What does a thirteenth-century saint have to do with contemporary temporary debates over abortion? O ye of little faith: we need look no further than the controversial Supreme Court case of Webster v. Reproductive Health Services.

The Webster case, you recall, questioned the constitutionality of certain statutes regulating abortions in Missouri. The restrictions upon abortions (for example, public facilities may not be used for abortions even if no public funds are spent) were upheld by a five-to-four Supreme Court vote. Media coverage of the dissenting votes focused around Justice Harry Blackmun's cryptic "I fear for the future" sermon. But the key passage in the Missouri law was quietly and persistently targeted by Justice John Paul Stevens. The crucial passage-actually contained in the preamble of the Missouri statute-set forth "findings" which stated that the life of each human being "begins at conception" and that "unborn children have protectable interests in life, health, and well-being." In other words, zygotes are people too.

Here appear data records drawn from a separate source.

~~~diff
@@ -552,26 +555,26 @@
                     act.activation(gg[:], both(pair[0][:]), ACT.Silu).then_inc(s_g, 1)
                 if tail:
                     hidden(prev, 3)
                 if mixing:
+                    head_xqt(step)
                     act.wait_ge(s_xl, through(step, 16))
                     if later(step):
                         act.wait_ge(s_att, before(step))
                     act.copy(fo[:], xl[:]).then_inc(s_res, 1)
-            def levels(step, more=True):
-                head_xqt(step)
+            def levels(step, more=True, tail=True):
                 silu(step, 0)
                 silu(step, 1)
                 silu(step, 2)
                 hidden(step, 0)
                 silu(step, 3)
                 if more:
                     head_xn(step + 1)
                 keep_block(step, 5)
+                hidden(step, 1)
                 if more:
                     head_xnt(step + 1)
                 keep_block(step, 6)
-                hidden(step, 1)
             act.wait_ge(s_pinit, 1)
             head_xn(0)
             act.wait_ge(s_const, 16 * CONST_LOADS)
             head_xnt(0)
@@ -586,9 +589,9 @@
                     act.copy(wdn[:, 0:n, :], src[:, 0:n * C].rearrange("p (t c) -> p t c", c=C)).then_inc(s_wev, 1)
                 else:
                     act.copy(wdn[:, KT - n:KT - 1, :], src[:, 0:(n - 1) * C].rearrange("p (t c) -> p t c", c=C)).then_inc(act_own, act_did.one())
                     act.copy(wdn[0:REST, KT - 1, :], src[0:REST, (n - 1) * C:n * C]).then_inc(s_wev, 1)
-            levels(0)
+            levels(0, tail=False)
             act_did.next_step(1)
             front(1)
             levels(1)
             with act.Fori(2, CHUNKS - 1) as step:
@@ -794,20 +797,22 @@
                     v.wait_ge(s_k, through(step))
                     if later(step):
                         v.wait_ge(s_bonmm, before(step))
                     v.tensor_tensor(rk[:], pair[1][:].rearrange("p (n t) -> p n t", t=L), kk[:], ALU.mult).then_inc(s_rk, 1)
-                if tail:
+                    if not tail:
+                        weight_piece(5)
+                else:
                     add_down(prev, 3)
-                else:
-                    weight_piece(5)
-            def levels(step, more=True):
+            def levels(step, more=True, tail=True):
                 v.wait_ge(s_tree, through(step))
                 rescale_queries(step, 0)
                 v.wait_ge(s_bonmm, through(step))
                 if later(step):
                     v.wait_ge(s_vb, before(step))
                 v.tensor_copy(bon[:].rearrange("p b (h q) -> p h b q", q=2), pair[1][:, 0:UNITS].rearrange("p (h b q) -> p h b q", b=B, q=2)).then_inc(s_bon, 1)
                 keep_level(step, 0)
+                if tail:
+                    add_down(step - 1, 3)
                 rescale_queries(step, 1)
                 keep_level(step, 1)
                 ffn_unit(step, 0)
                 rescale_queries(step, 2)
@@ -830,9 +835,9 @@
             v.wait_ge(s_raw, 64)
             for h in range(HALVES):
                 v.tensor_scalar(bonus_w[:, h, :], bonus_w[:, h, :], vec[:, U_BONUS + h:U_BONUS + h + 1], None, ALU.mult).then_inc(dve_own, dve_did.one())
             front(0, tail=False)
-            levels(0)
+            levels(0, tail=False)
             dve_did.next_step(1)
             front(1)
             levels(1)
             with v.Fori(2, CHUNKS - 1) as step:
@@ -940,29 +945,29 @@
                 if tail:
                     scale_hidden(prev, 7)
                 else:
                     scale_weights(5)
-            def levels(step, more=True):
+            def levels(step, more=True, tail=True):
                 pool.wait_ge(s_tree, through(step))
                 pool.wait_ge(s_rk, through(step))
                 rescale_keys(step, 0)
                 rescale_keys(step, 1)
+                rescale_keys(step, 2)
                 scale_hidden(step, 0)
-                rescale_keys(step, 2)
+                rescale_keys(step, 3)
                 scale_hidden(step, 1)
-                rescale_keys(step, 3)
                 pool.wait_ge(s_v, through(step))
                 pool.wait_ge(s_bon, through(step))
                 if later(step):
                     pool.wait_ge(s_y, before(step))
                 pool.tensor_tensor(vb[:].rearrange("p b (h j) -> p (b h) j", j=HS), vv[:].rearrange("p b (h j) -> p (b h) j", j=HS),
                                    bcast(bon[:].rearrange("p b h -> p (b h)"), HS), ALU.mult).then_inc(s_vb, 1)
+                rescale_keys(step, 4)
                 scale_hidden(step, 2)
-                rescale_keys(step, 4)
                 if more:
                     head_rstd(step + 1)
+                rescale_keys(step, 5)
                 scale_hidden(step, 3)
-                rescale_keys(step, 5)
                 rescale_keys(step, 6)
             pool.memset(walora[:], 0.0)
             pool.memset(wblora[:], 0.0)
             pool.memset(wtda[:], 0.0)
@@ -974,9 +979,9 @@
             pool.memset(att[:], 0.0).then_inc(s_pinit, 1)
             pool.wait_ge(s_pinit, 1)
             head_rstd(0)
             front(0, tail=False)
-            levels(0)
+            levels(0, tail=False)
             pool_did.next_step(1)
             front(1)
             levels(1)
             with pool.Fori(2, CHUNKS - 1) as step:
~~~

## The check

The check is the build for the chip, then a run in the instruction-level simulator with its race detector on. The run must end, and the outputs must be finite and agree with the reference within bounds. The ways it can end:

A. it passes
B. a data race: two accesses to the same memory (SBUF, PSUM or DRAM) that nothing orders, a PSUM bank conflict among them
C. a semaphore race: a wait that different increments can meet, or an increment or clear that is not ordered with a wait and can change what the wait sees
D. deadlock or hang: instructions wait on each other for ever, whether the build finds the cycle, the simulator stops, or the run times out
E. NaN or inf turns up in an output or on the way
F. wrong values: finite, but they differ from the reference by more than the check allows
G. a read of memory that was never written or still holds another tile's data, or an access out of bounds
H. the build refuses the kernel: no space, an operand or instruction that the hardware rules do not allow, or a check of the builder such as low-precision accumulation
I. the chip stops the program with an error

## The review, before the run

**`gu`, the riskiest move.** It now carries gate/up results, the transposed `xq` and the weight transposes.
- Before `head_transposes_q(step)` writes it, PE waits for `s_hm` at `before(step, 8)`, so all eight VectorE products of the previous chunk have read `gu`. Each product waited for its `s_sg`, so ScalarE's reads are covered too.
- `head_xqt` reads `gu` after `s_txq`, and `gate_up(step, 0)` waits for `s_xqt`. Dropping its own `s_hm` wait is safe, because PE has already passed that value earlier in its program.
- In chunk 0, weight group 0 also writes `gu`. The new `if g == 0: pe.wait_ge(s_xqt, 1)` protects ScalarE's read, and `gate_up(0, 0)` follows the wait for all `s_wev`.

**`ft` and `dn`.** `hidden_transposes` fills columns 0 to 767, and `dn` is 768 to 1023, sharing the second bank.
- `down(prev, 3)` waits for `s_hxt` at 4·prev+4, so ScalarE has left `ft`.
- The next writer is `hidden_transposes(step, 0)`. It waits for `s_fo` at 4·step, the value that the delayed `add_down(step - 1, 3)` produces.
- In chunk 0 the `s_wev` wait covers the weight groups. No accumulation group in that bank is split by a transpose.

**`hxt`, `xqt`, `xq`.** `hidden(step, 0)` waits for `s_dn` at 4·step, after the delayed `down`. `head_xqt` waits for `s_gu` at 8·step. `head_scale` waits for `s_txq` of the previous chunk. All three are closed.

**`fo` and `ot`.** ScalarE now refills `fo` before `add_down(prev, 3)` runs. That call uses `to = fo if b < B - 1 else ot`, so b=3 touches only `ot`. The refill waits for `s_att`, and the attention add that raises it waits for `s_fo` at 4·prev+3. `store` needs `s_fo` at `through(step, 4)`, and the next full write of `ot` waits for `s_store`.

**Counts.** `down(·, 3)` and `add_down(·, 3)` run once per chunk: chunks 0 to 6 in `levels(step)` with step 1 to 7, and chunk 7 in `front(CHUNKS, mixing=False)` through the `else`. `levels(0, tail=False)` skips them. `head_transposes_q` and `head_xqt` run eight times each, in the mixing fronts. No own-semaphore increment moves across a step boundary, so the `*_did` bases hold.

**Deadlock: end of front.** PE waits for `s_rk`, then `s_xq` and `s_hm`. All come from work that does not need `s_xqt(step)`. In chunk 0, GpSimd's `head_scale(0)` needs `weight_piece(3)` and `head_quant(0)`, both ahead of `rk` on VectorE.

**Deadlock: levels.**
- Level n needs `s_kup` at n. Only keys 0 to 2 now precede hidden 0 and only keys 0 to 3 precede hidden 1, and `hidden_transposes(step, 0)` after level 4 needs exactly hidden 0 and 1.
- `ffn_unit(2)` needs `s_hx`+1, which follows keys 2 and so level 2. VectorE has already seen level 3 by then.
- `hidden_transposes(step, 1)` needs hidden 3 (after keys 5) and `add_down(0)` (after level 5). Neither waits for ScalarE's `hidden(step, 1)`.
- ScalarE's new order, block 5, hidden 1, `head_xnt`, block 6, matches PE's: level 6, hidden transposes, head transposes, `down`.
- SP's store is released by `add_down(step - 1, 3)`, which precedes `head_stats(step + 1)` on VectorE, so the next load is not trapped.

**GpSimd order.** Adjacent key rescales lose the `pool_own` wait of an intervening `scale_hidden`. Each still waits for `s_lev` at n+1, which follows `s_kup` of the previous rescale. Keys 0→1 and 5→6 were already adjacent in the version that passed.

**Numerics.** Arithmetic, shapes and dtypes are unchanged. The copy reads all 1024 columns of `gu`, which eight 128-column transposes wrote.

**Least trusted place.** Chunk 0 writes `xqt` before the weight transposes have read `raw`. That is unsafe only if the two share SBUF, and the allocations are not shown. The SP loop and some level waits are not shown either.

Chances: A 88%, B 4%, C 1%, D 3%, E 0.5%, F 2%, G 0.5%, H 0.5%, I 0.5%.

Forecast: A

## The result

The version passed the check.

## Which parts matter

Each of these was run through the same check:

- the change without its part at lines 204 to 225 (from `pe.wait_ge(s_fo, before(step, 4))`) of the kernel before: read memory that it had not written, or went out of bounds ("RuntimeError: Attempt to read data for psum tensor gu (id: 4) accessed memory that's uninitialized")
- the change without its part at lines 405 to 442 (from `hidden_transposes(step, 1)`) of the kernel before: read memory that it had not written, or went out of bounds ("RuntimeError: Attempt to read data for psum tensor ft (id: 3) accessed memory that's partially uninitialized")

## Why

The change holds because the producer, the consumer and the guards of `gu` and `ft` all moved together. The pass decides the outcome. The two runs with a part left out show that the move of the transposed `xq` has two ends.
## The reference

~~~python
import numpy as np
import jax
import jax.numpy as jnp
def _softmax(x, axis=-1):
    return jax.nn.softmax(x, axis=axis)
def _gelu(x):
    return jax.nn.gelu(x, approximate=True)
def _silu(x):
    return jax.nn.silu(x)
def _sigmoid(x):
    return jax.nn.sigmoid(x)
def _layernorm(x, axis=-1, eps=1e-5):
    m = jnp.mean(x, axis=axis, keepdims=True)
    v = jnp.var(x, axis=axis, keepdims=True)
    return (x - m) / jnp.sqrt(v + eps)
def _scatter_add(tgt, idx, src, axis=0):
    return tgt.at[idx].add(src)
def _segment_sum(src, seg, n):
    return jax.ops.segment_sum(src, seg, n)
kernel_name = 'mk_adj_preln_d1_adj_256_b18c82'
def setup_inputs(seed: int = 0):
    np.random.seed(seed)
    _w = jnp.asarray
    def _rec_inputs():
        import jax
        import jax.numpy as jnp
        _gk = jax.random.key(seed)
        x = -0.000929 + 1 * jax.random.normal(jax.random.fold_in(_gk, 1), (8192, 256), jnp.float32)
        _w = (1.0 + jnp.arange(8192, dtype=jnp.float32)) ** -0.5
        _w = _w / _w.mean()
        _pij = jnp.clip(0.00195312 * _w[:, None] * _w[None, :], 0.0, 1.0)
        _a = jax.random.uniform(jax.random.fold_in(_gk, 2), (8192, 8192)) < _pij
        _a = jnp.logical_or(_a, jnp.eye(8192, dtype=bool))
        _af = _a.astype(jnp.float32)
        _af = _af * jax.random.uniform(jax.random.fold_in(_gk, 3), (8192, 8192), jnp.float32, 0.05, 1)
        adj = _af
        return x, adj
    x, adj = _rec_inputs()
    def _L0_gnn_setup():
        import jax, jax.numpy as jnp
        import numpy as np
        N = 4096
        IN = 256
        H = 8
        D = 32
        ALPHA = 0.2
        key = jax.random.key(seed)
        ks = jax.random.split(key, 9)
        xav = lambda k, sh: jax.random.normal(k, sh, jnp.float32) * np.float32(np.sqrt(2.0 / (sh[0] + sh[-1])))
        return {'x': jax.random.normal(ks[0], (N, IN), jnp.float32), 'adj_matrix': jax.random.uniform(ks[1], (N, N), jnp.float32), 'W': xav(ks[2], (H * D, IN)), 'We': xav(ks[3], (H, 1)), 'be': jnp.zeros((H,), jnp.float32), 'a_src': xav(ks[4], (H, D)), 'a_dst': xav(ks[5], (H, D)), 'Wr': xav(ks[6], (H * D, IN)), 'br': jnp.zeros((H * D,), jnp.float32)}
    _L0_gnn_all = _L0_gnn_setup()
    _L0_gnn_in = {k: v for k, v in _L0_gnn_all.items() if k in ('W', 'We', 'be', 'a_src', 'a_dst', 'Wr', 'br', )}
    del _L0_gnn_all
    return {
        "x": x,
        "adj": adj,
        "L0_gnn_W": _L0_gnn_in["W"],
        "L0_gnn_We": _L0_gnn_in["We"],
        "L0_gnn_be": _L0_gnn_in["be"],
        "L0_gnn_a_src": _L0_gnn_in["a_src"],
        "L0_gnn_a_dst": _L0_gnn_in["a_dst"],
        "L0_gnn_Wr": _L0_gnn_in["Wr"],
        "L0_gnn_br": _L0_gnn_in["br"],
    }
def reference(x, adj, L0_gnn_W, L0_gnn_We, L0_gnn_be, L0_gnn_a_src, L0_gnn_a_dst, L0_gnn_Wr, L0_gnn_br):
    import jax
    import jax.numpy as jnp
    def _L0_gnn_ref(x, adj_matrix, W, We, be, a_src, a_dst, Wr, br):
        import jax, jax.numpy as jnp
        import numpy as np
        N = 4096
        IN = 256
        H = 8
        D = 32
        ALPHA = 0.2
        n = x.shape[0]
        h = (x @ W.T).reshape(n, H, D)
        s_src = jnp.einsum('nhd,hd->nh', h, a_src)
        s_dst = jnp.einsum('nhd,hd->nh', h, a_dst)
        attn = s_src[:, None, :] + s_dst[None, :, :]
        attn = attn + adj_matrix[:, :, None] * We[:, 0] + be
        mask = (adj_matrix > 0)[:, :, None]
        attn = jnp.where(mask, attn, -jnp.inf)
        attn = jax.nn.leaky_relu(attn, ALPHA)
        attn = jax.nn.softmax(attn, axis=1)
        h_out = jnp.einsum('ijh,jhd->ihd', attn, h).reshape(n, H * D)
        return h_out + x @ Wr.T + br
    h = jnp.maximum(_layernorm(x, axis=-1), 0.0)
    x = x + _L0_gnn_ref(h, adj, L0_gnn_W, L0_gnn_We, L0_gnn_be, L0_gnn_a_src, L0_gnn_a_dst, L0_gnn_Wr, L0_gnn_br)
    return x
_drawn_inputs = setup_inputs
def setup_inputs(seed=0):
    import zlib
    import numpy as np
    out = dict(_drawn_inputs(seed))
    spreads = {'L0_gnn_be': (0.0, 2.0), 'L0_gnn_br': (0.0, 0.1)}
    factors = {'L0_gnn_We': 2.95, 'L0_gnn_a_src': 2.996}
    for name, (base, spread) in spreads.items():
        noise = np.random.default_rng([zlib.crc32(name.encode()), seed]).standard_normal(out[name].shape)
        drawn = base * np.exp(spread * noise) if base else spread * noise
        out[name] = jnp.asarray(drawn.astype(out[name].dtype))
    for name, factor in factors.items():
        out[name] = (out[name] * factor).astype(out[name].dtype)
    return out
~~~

Justice Stevens argued that the Missouri "findings" were unconstitutional, and he appealed to a remarkable (yet little noticed) argument. At first, his reasoning seems rather academic-indeed, this is undoubtedly why the media centered on Blackmun's more dramatic comments. Had we given Stevens' "illustrational" argument closer examination, however, we would have found it to expose the irony lurking just beneath the surface of pro-life ideology. And guess who Stevens appeals to in his subtle dissent? Why, Saint Thomas Aquinas, of course.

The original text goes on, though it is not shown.